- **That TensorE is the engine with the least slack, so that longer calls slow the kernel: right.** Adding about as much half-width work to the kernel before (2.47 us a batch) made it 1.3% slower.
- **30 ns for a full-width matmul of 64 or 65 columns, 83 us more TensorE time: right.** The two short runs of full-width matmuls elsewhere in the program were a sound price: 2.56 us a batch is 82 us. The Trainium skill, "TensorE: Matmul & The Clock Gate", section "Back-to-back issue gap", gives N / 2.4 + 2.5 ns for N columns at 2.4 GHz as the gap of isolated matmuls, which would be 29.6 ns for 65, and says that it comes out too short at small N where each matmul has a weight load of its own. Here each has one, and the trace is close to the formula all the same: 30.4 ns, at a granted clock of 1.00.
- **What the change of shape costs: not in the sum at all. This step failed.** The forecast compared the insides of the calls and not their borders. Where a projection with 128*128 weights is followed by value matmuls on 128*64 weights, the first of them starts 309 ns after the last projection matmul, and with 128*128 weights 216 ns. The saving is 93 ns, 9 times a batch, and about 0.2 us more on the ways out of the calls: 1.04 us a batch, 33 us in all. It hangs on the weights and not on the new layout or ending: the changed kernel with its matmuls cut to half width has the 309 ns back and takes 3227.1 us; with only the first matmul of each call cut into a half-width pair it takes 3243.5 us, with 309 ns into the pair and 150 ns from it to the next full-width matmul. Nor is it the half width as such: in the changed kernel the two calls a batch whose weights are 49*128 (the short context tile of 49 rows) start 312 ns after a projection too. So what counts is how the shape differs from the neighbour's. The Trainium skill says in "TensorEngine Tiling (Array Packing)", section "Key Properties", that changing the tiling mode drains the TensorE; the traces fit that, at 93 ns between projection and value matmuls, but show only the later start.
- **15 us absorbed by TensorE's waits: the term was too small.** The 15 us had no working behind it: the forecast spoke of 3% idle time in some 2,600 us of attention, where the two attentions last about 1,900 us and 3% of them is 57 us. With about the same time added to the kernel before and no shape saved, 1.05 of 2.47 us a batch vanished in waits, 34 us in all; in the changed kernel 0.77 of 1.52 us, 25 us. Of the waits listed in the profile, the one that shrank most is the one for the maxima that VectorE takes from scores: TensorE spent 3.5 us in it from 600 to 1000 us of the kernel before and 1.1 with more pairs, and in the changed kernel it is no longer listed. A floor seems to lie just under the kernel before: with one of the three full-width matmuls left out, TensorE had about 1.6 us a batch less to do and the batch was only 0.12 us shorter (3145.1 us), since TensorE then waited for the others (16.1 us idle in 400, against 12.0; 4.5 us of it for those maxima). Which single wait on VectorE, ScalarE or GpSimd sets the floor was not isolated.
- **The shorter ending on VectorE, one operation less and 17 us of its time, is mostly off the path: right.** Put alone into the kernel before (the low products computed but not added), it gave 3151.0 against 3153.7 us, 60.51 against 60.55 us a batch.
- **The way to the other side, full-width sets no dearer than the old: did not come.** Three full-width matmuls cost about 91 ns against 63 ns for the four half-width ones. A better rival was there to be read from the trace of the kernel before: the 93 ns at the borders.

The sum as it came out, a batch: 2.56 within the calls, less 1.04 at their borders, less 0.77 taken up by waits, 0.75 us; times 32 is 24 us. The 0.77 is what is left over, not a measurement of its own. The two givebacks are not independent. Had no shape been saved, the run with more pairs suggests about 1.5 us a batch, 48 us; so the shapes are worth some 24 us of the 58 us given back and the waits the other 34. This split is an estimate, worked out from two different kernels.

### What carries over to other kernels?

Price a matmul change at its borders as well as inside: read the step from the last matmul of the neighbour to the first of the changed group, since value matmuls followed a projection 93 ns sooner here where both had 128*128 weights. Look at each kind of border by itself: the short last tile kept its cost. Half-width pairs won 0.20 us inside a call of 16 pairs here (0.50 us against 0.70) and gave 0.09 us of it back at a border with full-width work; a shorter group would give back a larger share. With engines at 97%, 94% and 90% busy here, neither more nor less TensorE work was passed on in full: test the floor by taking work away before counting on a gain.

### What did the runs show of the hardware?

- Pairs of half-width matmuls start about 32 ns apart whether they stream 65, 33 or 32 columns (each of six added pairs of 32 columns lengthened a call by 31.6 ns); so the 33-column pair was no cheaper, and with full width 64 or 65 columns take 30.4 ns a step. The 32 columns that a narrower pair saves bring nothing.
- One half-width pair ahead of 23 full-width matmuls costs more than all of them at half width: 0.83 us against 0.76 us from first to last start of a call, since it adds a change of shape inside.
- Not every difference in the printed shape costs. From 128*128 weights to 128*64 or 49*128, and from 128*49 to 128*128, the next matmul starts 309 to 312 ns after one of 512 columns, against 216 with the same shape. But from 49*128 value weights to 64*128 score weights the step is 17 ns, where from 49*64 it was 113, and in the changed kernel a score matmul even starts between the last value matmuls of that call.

* * * * * * * * *

-- Your assignment --
Every line above with the string "than" in it should be copied into the answer.

-- Your solution --
- **The way to the other side, full-width sets no dearer than the old: did not come.** Three full-width matmuls cost about 91 ns against 63 ns for the four half-width ones. A better rival was there to be read from the trace of the kernel before: the 93 ns at the borders.
- One half-width pair ahead of 23 full-width matmuls costs more than all of them at half width: 0.83 us against 0.76 us from first to last start of a call, since it adds a change of shape inside.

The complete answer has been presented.